La pasada semana el escritor Juan Goytisolo Gay volvió a La Chanca. La Chanca es un barrio pobre de Almería sobre el cual Juan Goytisolo realizó un impecable trabajo periodístico en 1962. El libro, muy apreciado y muy poco conocido, vio la luz en la parisina Librería Española y circuló en la clandestinidad durante el franquismo. La pobreza y la miseria no tenían buena acogida en el imaginario oficial de aquella España. Hasta 1981 no fue publicado en nuestro país. En «La Chanca» Goytisolo intentó conectar el destierro político de tantos españoles -el suyo, por ejemplo- con el destierro social que sufrían otros muchos. Goytisolo hizo un trabajo sobrio sometido al rigor que impone la veracidad documental. Ésa es la clave que explica la relevancia y actualidad de ese trabajo, exacta radiografía de España en los años sesenta que ya había sido preludiada por el autor en «Campos de Níjar».

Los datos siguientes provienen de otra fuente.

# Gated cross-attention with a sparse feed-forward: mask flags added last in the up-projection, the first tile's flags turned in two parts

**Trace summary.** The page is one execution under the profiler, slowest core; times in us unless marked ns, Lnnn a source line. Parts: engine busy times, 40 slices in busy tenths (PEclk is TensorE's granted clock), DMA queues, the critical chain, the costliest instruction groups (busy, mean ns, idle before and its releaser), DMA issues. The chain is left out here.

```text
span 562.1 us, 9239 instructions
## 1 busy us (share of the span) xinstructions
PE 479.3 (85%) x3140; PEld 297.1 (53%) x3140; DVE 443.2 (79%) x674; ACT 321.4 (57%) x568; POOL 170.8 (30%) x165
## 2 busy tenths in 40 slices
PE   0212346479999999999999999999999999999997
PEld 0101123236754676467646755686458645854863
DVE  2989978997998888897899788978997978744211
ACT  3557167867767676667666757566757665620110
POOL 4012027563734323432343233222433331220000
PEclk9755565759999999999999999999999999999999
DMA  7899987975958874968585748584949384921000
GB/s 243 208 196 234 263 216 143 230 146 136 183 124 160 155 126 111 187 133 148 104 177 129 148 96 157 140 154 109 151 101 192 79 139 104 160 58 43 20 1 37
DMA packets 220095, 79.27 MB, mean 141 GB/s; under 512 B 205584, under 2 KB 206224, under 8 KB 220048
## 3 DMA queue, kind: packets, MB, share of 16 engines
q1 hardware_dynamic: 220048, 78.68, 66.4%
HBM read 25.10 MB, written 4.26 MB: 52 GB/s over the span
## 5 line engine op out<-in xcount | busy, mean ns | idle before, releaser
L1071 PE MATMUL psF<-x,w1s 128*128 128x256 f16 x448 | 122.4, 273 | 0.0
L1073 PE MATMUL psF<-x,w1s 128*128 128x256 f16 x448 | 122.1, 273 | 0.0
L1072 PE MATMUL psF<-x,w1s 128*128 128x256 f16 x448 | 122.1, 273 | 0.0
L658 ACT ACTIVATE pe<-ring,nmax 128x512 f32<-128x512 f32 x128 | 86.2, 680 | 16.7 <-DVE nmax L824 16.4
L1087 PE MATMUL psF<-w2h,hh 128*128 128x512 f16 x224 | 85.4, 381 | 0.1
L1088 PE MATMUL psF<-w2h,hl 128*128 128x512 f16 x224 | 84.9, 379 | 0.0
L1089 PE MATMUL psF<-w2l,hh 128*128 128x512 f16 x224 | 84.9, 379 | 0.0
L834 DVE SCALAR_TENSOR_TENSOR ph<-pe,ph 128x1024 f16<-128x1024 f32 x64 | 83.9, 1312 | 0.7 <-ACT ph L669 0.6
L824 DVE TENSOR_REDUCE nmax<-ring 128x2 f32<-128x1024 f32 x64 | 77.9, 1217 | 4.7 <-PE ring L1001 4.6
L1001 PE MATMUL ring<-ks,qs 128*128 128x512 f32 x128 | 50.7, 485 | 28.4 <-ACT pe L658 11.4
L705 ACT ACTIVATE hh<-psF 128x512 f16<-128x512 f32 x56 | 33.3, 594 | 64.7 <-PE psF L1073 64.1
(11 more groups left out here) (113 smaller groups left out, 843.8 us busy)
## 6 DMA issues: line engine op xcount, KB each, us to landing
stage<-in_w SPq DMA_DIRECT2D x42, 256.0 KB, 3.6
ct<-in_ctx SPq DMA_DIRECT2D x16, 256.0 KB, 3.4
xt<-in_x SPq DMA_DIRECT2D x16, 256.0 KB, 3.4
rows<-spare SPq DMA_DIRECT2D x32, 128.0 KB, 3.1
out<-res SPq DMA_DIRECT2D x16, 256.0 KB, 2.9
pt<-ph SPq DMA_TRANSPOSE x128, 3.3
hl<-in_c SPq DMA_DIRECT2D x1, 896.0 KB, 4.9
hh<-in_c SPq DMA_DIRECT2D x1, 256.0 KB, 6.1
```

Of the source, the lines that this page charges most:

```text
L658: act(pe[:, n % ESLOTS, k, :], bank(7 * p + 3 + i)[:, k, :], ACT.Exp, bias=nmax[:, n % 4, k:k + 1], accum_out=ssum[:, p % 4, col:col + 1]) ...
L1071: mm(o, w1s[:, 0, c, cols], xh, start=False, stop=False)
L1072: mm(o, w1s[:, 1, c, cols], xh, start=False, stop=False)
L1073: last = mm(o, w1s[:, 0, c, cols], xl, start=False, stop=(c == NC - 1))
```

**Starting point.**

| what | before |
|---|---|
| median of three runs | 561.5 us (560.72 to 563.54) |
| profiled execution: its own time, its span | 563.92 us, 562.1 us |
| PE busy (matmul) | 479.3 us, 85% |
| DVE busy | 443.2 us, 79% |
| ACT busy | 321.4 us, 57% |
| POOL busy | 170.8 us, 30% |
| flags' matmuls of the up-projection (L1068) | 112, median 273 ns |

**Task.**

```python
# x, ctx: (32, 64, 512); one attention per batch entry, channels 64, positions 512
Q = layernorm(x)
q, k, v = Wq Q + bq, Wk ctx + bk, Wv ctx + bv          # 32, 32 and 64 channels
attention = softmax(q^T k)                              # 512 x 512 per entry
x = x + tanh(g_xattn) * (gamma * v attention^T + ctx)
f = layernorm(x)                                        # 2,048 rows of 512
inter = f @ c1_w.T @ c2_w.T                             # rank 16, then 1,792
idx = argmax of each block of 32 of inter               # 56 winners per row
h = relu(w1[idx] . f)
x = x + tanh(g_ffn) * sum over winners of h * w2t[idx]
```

En 1957 el fotógrafo Carlos Pérez Siquier, casi de la misma edad que Goytisolo, había comenzado a fotografiar La Chanca. Su trabajo infatigable sobre el barrio se detiene en 1972. Quince años anduvo Siquier fotografiando el barrio. De hecho, una formidable fotografía suya -casas encaladas de un blanco cegador, calles en cuesta, ropa tendida al sol y flores en los balcones- ilustra la portada de la primera edición española de «La Chanca» que publicó Seix-Barral. No podía ser de otra manera. La fotografía había encontrado su pie más refinado. El contenido y respetuoso Siquier afirma que nunca buscó hacer una fotografía sociológica ni de denuncia, que le sedujo el pueblo, la dignidad de los pobres en la humildad y su lucha por la supervivencia. Su obra fotográfica ha sido, por fortuna, compilada y editada por la Junta de Andalucía.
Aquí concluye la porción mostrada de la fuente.